Transaksi di bursa efek diperkirakan akan turun karena ada libur Lebaran. Situasi itu menyebabkan pergerakan indeks harga saham gabungan bakal terbatas pada Mei 2021.
Oleh
Joice Tauris Santi
·2 menit baca
JAKARTA, KOMPAS — Pergerakan Indeks Harga Saham Gabungan atau IHSG diperkirakan masih tetap berada pada rentang pendek, bahkan cenderung melemah. Namun, masih ada beberapa sektor yang dapat dicermati.
”Transaksi di bursa diperkirakan akan turun karena ada libur Lebaran, menyebabkan juga pergerakan pasar akan terbatas sepanjang Mei,” kata Senior Information Mirae Asset Sekuritas Martha Christina, di Jakarta, Kamis (6/5/2021). Martha mencermati, area support indeks berada pada kisaran 5.883-5.735, sementara area resisten pada kisaran 6.115-6.281.
Nilai transaksi saham diperkirakan akan menurun, terutama karena libur Idul Fitri 2021. Selain itu, para investor masih menahan diri untuk tidak terlalu banyak bertransaksi sembari menantikan publikasi laporan keuangan emiten untuk triwulan I-2021. Rerata nilai transaksi April tercatat Rp 9,42 triliun dan sudah turun menjadi Rp 9,14 triliun sejak awal Mei. Angka itu turun dari rata-rata Januari-Maret yang mencapai Rp 15,69 triliun per hari.

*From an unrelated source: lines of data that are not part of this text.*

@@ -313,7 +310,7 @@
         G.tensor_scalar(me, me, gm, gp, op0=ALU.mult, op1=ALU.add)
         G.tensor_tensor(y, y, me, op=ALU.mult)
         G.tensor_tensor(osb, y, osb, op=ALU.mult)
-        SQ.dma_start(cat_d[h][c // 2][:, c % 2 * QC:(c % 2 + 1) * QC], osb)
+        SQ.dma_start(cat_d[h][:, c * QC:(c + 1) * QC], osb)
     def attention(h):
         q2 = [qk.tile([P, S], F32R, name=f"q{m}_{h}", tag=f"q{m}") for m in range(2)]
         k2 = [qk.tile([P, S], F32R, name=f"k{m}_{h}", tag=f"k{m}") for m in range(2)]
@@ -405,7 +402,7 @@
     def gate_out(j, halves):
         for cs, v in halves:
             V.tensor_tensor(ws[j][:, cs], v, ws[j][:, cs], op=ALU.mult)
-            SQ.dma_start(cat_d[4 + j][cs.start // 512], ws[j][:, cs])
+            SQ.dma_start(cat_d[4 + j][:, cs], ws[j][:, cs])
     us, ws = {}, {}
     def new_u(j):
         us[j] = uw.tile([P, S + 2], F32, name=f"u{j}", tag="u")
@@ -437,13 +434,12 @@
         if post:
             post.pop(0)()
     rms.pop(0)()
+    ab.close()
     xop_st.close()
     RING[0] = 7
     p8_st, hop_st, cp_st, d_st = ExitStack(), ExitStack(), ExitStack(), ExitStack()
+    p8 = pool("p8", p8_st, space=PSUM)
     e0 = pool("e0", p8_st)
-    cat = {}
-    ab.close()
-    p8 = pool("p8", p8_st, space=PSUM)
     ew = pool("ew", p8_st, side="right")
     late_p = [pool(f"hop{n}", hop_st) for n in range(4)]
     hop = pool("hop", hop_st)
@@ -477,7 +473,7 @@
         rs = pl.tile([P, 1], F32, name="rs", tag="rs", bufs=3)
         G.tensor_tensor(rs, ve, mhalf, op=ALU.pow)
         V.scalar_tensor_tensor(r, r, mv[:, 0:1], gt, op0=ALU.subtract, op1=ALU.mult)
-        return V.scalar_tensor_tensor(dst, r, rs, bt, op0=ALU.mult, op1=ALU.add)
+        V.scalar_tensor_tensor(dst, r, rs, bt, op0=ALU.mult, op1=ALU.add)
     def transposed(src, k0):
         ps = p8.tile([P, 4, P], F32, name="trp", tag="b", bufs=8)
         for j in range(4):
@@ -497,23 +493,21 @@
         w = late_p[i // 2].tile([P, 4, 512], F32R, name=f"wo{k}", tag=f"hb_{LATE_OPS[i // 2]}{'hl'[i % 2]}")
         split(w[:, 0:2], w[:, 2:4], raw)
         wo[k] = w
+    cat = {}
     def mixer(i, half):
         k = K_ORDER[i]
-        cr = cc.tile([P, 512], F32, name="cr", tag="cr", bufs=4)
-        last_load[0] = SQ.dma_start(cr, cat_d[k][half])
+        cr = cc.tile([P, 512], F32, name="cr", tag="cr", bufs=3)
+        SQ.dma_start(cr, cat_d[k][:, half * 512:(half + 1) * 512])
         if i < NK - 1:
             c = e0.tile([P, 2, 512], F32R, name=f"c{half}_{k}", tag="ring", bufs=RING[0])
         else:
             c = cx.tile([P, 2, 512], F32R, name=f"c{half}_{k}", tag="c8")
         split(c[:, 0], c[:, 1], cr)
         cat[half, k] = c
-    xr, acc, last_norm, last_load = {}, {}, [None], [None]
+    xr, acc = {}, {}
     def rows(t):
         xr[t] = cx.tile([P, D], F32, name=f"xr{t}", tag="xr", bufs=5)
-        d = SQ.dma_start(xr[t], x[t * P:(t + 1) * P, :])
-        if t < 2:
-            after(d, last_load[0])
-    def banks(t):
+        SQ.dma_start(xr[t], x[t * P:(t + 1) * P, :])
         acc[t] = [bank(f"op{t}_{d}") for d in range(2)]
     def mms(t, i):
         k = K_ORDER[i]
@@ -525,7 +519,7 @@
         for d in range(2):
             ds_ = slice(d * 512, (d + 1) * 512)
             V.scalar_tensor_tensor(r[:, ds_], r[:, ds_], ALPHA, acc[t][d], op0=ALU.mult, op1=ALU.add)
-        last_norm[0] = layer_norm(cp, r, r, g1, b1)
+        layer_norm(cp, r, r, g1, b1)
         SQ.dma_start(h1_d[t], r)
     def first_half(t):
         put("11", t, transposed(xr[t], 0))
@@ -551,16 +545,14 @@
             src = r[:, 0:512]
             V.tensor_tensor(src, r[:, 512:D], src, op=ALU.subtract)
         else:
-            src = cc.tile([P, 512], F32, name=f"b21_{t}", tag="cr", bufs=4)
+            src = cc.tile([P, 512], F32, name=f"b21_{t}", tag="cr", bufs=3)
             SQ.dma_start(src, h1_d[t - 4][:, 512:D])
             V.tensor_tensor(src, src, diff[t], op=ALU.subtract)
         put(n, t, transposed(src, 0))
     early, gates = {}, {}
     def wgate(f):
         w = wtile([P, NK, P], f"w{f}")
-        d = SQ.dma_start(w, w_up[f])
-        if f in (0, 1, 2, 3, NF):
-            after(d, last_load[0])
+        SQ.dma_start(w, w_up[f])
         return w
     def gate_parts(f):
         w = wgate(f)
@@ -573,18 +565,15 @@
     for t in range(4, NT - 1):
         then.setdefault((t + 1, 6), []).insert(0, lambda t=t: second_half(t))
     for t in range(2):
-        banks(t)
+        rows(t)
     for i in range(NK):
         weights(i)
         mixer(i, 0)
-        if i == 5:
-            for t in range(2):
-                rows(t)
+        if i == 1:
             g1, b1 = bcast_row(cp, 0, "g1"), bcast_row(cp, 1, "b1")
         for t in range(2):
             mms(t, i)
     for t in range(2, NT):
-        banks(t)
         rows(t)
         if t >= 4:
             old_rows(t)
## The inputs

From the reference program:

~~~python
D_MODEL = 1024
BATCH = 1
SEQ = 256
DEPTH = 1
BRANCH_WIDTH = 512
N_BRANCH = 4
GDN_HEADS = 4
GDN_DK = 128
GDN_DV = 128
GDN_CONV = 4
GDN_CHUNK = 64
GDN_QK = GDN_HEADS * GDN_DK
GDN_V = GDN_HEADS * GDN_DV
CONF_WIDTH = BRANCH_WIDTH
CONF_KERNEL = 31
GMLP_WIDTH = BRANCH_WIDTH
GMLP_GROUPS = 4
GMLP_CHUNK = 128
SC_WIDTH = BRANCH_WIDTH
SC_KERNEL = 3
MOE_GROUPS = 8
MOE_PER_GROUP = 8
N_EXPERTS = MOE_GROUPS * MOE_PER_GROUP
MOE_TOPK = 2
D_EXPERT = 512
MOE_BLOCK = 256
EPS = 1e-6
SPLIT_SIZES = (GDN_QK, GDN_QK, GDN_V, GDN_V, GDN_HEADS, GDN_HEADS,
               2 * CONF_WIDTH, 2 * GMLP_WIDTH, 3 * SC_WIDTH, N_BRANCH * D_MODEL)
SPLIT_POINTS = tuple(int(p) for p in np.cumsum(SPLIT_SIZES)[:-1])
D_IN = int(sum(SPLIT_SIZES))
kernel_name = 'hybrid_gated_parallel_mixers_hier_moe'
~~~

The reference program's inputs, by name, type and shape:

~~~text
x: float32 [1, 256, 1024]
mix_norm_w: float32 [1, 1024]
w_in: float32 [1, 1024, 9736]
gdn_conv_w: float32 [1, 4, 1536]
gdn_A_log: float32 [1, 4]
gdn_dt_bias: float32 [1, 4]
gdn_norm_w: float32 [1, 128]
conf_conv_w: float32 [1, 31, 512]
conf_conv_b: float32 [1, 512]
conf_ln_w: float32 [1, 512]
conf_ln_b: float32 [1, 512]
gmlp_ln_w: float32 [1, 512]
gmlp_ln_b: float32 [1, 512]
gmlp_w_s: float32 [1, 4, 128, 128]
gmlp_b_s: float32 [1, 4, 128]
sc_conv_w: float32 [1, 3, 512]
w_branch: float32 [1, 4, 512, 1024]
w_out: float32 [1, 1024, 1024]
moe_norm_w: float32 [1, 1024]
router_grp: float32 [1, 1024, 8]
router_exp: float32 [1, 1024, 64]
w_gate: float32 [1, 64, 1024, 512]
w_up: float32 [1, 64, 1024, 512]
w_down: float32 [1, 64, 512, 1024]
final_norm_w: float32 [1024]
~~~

Ada tiga faktor ekonomi makro domestik yang dapat menjadi katalis positif pergerakan saham di bursa. Data historis angka pertumbuhan ekonomi, data manufaktur dari indeks manajer pembelian (purchasing manager index/PMI) yang membaik, menurut Martha, masih menjadi penunjang prospek ekonomi. Dia menambahkan, dua katalis positif lainnya adalah potensi kenaikan harga komoditas dan sudah berjalannya vaksinasi Covid-19 di dalam negeri.
Meski demikian, ada faktor pemberat juga. Kemungkinan peningkatan kasus baru Covid-19 setelah libur panjang Lebaran berpotensi menjadi katalis negatif. Namun, jika angka Covid-19 masih stabil dan tidak mengalami kenaikan berarti karena pembatasan mudik yang berhasil oleh pemerintah, maka faktor itu dapat beralih menjadi faktor positif bagi pergerakan pasar saham.

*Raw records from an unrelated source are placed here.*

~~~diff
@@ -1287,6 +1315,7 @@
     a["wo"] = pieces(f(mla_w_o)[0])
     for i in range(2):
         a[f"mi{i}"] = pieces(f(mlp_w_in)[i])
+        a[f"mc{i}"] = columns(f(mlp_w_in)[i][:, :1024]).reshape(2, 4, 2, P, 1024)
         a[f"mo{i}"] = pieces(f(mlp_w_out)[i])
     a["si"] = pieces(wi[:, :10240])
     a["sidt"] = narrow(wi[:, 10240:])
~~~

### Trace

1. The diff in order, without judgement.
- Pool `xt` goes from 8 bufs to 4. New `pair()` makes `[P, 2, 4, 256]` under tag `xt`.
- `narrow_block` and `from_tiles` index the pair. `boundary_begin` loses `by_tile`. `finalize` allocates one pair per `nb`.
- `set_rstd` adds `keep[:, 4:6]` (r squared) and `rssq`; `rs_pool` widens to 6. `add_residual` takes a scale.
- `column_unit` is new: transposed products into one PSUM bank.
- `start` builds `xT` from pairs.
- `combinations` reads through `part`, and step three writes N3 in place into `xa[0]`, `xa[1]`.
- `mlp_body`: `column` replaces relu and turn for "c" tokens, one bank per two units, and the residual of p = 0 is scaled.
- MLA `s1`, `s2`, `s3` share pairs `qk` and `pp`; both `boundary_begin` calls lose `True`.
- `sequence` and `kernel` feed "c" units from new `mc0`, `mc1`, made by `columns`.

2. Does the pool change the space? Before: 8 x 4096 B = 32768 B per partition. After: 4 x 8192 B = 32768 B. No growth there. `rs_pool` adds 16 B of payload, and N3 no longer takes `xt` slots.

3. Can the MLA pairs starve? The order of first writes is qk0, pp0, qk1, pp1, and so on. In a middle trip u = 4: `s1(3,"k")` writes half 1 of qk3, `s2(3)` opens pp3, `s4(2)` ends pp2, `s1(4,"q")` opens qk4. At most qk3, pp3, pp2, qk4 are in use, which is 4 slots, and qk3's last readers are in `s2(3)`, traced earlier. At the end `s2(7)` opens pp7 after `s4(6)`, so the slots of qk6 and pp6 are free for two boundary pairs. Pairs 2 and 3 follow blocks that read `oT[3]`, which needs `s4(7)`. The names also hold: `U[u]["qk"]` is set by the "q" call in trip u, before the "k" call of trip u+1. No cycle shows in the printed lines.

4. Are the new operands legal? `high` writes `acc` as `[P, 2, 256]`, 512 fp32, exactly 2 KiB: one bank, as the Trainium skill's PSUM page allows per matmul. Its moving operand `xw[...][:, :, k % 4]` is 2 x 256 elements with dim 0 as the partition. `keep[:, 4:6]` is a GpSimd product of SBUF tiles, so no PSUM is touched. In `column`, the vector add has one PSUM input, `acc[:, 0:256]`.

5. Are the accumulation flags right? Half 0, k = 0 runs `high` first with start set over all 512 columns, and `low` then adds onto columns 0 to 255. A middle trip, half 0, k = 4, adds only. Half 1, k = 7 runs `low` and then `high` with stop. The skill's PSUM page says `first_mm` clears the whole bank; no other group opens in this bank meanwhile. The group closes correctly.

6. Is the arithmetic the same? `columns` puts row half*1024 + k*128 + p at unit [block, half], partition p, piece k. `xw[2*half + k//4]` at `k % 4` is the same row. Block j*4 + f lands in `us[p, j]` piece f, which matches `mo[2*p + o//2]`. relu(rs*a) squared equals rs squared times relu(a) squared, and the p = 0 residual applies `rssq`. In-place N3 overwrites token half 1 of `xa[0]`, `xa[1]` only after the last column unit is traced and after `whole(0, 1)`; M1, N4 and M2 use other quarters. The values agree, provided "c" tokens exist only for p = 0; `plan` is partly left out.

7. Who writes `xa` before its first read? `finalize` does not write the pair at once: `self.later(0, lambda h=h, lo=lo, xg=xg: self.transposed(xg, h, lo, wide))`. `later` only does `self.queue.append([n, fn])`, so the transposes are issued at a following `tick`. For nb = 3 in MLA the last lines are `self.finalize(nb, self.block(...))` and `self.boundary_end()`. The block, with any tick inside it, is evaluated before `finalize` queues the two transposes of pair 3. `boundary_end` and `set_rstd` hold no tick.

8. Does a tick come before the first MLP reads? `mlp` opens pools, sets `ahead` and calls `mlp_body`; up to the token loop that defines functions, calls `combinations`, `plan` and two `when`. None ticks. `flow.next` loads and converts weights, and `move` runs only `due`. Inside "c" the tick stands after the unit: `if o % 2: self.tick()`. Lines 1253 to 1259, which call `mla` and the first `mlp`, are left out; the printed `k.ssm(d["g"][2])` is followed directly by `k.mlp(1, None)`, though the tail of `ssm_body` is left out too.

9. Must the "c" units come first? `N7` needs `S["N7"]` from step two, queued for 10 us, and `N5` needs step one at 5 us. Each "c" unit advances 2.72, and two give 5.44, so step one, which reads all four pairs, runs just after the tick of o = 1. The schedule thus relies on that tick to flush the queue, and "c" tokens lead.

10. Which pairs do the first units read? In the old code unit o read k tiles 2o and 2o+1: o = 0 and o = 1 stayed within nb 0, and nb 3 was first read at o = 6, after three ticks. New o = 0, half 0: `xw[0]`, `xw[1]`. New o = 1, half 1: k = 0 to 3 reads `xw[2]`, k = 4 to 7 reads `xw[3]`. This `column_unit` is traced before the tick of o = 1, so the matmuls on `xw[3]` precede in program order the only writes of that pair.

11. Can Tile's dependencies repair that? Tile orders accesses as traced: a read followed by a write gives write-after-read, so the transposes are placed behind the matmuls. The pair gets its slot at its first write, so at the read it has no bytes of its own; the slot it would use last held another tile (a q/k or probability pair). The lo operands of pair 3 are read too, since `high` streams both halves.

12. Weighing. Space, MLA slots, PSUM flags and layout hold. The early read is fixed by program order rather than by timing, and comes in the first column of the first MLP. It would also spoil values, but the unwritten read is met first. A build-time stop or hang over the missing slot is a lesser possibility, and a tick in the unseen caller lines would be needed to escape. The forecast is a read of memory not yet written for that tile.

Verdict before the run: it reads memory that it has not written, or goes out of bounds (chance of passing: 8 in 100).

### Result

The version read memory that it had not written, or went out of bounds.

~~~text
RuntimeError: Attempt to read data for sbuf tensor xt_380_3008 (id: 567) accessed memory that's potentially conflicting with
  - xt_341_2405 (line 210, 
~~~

Sedangkan di pasar obligasi, analis obligasi Mirae, Dhian Karyantono, mengatakan, faktor ekonomi makro yang positif dapat mengangkat harga obligasi pemerintah, juga menurunkan tingkat imbal hasilnya di pasar.
”Hingga Juni, harga surat berharga negara (SBN) tenor acuan 10 tahun dapat naik dan menurunkan yield-nya hingga di bawah 6 persen pada triwulan III-2021,” kata Dhian.
Dhian mengatakan, SBN acuan bertenor 10 tahun sudah turun sejak awal tahun dan membuat yield naik hingga di kisaran 6,5 persen. Pergerakan harga dan yield obligasi di pasar sekunder saling bertolak belakang. Yield juga lebih umum dijadikan acuan transaksi obligasi dibanding harga karena mencerminkan kupon, tenor, dan risiko dalam satu angka.
Dhian juga memprediksi kondisi makroekonomi global, khususnya yang dipicu kekhawatiran inflasi di AS, sempat memicu kenaikan yield obligasi Pemerintah AS (US Treasury), menekan nilai tukar rupiah terhadap dollar AS, dan menaikkan indikator risiko Indonesia.